Пико, покусывая губы, внимательно прислушивался к словам гуманиста.
— Однако мы утратили способность понимать божественный звук, — заметил он.
— Правильно, — согласился Антонио Перфетти. — Но нам известны его отголоски, зазвучавшие в языке халдеев, потом евреев, которые прятали его в тайниках храма, чтобы он не ослепил убогий народ своим сиянием. И наконец, в языке греков. Каждое поколение писцов находило новые знаки, сохранявшие слово в новых формах. Но теперь, когда на севере стала распространяться машина, воспроизводящая слова без вмешательства человека, это великое знание может исчезнуть навсегда.

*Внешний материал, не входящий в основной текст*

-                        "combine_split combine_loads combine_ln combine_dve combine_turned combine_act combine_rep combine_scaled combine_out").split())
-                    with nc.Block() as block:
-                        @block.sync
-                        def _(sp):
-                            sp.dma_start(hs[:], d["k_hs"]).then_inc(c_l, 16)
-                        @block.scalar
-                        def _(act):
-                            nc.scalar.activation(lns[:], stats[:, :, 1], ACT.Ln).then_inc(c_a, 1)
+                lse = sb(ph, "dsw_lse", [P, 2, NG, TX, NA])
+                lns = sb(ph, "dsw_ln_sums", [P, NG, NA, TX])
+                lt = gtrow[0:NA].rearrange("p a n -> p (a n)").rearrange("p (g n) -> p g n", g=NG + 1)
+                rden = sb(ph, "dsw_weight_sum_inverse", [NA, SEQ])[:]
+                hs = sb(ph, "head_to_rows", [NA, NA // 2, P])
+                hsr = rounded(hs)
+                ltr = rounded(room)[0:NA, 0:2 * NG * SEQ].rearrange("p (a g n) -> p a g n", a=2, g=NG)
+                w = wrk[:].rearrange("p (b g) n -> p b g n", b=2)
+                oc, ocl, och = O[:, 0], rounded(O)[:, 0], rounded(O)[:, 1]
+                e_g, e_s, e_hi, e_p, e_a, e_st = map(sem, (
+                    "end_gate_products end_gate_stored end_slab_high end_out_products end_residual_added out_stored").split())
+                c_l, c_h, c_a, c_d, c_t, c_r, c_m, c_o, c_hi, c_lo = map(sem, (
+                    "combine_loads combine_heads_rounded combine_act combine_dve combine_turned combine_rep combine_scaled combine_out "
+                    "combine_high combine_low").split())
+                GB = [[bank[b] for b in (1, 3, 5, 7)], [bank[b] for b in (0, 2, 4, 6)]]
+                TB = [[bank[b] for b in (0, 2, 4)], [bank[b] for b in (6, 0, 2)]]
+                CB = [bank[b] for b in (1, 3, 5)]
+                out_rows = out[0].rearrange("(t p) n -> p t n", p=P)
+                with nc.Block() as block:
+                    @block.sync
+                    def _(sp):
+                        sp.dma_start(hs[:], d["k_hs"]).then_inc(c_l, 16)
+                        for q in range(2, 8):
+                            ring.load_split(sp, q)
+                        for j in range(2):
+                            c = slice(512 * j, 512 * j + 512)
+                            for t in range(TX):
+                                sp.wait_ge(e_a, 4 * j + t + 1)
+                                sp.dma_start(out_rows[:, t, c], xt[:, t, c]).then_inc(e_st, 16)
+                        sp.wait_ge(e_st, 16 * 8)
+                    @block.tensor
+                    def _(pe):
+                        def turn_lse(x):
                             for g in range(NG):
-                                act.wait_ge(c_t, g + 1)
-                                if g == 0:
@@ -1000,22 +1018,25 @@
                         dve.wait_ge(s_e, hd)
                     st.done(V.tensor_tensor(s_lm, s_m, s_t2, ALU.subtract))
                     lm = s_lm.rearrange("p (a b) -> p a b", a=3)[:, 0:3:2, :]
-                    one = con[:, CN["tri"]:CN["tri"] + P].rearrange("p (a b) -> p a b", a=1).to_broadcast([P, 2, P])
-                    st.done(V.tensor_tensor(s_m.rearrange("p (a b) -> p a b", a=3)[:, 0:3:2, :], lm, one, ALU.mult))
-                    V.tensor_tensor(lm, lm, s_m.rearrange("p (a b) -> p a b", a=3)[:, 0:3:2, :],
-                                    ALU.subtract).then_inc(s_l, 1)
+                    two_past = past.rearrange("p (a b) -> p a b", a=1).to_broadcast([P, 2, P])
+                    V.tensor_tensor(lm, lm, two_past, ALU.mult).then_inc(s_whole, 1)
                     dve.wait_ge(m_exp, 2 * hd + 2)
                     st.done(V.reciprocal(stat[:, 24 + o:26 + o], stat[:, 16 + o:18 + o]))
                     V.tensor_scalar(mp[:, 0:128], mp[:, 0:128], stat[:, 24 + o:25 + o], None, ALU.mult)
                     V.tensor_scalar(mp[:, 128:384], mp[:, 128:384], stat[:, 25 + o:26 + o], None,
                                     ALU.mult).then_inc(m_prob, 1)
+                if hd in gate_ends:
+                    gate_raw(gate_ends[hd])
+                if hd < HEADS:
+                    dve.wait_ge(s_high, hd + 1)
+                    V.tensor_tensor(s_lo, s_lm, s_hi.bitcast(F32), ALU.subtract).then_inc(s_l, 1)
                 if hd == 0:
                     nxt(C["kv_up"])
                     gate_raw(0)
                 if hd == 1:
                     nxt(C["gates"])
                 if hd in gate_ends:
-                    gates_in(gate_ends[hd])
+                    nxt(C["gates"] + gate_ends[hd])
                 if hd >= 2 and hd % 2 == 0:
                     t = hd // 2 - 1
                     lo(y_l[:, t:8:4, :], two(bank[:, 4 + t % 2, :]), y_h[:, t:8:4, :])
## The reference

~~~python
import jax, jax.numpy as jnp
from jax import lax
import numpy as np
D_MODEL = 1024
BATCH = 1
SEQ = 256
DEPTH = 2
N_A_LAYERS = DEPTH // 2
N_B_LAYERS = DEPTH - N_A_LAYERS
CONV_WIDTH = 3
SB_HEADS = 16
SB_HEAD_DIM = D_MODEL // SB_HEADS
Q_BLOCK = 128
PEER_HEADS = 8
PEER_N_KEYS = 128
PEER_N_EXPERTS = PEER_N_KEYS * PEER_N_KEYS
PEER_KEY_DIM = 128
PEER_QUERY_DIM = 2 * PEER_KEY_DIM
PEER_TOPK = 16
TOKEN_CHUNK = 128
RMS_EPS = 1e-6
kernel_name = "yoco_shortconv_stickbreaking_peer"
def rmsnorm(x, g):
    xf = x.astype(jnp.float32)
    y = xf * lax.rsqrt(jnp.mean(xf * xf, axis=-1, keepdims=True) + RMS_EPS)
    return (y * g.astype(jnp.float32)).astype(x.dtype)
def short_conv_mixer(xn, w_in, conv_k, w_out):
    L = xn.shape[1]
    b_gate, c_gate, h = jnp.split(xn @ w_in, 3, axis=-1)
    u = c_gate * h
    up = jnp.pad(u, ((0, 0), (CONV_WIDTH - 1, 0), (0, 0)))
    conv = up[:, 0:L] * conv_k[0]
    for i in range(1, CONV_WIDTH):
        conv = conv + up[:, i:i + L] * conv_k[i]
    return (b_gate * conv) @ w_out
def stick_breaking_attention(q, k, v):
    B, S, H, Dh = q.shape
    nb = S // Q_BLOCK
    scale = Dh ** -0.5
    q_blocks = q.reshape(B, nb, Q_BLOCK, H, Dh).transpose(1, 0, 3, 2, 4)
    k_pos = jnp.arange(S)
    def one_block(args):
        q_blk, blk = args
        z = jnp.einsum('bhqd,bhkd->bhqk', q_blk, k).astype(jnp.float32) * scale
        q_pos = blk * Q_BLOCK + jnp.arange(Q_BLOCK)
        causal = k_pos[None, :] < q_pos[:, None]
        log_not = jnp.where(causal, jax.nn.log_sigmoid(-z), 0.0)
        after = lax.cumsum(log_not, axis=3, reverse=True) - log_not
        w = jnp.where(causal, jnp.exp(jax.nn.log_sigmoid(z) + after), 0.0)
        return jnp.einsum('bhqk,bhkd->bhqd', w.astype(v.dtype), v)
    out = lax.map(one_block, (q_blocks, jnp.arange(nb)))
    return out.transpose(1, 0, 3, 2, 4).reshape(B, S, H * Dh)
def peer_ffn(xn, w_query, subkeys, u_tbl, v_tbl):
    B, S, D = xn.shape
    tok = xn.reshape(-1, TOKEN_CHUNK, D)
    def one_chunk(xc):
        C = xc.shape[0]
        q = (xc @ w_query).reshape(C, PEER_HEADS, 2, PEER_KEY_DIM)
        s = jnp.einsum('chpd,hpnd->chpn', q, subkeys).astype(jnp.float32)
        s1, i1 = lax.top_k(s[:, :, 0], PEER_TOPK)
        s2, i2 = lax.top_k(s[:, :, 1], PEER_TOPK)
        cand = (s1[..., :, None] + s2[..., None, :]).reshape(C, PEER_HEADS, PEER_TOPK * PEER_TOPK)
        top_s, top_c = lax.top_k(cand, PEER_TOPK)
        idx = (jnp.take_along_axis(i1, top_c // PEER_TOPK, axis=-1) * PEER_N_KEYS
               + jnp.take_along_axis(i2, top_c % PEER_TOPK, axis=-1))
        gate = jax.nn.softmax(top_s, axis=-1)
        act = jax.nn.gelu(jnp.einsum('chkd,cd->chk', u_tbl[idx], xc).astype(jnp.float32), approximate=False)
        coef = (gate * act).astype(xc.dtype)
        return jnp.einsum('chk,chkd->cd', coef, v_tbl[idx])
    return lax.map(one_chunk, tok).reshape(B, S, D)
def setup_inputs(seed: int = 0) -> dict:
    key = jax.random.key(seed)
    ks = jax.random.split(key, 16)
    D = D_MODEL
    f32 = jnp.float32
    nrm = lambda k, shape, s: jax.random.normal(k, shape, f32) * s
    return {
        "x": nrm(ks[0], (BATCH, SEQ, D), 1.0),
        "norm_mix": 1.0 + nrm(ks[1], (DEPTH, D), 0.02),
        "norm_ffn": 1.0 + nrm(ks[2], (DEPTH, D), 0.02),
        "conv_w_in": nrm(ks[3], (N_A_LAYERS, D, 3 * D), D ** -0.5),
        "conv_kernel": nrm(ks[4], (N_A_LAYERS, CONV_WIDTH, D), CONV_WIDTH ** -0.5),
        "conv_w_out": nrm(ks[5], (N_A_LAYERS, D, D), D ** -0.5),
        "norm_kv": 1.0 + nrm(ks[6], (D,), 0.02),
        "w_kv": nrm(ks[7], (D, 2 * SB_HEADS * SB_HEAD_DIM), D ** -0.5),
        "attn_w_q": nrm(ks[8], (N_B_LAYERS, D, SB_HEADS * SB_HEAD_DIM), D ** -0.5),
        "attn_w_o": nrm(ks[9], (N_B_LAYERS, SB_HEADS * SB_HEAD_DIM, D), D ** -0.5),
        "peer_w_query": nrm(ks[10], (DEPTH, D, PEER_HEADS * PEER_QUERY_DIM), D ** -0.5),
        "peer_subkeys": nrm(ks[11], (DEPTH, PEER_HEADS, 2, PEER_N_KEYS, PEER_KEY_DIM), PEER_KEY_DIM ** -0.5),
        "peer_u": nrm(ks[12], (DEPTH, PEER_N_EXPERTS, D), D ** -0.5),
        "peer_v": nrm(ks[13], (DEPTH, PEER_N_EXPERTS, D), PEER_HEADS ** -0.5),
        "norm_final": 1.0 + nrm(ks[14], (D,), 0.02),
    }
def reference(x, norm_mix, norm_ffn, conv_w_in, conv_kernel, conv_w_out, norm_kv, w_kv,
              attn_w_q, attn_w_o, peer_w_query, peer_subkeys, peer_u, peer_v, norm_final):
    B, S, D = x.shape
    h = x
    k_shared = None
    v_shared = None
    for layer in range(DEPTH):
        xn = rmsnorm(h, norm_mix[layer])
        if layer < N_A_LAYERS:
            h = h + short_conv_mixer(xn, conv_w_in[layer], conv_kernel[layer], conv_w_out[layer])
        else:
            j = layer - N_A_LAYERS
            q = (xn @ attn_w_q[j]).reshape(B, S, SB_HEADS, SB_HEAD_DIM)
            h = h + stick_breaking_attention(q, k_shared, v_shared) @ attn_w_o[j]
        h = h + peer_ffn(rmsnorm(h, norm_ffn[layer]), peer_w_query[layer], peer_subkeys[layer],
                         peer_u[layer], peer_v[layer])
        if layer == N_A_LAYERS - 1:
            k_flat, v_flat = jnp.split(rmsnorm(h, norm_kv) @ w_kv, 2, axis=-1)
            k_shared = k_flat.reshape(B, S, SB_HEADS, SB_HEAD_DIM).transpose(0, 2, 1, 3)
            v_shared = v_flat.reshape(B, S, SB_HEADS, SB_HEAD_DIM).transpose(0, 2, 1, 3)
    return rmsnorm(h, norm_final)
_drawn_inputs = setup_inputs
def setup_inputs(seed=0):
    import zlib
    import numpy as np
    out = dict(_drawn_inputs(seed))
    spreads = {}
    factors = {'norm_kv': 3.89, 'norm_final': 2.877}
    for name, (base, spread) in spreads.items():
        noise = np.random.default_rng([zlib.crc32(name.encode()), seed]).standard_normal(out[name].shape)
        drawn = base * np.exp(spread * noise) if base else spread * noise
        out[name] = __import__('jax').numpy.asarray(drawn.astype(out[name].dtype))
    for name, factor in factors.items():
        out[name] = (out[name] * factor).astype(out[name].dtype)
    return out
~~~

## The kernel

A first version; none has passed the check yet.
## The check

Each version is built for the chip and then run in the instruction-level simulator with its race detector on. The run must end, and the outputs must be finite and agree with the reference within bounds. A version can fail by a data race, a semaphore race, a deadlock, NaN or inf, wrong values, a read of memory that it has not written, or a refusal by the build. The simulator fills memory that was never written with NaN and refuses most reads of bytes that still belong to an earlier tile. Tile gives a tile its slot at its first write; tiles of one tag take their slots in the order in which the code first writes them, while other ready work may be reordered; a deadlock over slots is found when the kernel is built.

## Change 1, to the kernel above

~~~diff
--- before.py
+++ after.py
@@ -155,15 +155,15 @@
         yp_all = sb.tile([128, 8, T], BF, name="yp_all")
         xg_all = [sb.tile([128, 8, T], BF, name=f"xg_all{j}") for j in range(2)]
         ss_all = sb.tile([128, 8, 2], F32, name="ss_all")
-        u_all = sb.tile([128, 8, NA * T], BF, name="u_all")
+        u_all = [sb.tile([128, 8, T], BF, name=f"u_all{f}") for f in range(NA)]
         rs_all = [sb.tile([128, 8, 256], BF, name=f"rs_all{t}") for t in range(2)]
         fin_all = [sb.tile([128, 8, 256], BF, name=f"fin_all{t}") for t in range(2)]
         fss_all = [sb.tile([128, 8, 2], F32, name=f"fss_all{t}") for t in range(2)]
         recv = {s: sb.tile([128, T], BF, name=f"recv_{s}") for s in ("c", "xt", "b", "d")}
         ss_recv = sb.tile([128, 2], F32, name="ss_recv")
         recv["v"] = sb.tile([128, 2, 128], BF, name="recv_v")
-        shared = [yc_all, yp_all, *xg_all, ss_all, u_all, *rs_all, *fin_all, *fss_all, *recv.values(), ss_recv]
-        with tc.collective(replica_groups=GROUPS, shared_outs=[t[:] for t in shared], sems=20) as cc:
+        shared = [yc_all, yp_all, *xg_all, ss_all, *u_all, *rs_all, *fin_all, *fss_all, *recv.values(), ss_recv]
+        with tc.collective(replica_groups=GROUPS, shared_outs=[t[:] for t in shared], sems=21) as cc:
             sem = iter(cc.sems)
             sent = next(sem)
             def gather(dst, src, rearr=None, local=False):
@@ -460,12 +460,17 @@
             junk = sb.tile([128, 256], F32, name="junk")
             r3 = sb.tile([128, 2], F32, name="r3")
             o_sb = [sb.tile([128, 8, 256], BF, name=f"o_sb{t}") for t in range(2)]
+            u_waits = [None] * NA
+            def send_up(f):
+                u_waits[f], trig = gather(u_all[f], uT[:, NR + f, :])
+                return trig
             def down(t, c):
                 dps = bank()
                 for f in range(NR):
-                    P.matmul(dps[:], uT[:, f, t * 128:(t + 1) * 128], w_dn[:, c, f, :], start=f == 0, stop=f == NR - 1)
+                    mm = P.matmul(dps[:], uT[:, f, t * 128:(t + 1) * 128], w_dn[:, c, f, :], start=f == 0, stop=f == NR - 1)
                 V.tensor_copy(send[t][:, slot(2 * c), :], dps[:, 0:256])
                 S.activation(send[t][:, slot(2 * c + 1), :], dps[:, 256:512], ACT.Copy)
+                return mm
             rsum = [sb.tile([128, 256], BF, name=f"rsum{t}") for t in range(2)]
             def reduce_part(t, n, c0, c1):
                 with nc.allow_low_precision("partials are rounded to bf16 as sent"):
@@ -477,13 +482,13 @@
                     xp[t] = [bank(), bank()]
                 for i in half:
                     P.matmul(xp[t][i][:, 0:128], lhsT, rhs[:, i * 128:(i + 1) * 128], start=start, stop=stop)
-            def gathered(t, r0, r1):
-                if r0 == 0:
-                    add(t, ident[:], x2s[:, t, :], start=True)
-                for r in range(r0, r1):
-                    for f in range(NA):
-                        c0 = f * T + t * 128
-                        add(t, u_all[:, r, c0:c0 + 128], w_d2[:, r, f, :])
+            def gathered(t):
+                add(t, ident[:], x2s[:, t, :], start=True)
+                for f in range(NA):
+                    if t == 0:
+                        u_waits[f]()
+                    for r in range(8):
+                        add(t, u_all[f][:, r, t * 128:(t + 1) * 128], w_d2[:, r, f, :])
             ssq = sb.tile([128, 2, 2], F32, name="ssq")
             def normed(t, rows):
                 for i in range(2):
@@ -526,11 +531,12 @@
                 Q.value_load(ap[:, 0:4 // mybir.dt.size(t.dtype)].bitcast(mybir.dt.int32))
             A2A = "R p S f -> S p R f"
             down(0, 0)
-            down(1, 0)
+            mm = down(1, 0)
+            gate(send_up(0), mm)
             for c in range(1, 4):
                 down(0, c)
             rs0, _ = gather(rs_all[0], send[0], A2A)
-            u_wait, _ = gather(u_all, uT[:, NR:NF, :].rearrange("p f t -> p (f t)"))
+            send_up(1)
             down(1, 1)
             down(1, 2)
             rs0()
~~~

— Разве что бесконечная доброта Господа не вдохновит кого-нибудь на создание нового шрифта, который выведет эту машину из безумного круга, — прошептал Помпоний.
— Совершенного шрифта? — подскочил Пико, вспомнив слова аббревиатора и Лоренцо.
— Да, мой друг. Равного по могуществу тем, что ему предшествовали, и способного донести сквозь следующие тысячелетия точную копию языка древних.
— Кажется, музыканты снова изготовились себя показать, — прервал беседу Манетто, чтобы сменить тему.
Увлекшись разговором, Пико не заметил, что снова громко заиграла музыка. Ритм ее делался все отчетливее, и он узнал новый танец, без которого не обходился ни один званый вечер северян. Его называли «павана», искажая при этом название места, откуда он пришел, — Падуя.
На зов этих звуков снова появились актеры пантомимы и сгрудились вокруг маски Эвридики. Церемониймейстер ударил в ладоши в знак того, что танец начался, но все глаза были устремлены на ту, что изображала девушку, похищенную потусторонним миром. Все ожидали ее первого движения.
Она повела головой, словно прикидывая, сколько собралось танцоров. Пико почти физически ощутил на себе ее пронизывающий взгляд. На миг ему показалось, что женщина искала в толпе его, но она сразу отвернулась к танцору в маске Орфея. Протянув ему руку, она грациозно приподняла ногу в первом шаге танца, показав прелестную обнаженную лодыжку, и партнер тут же повторил ее движение.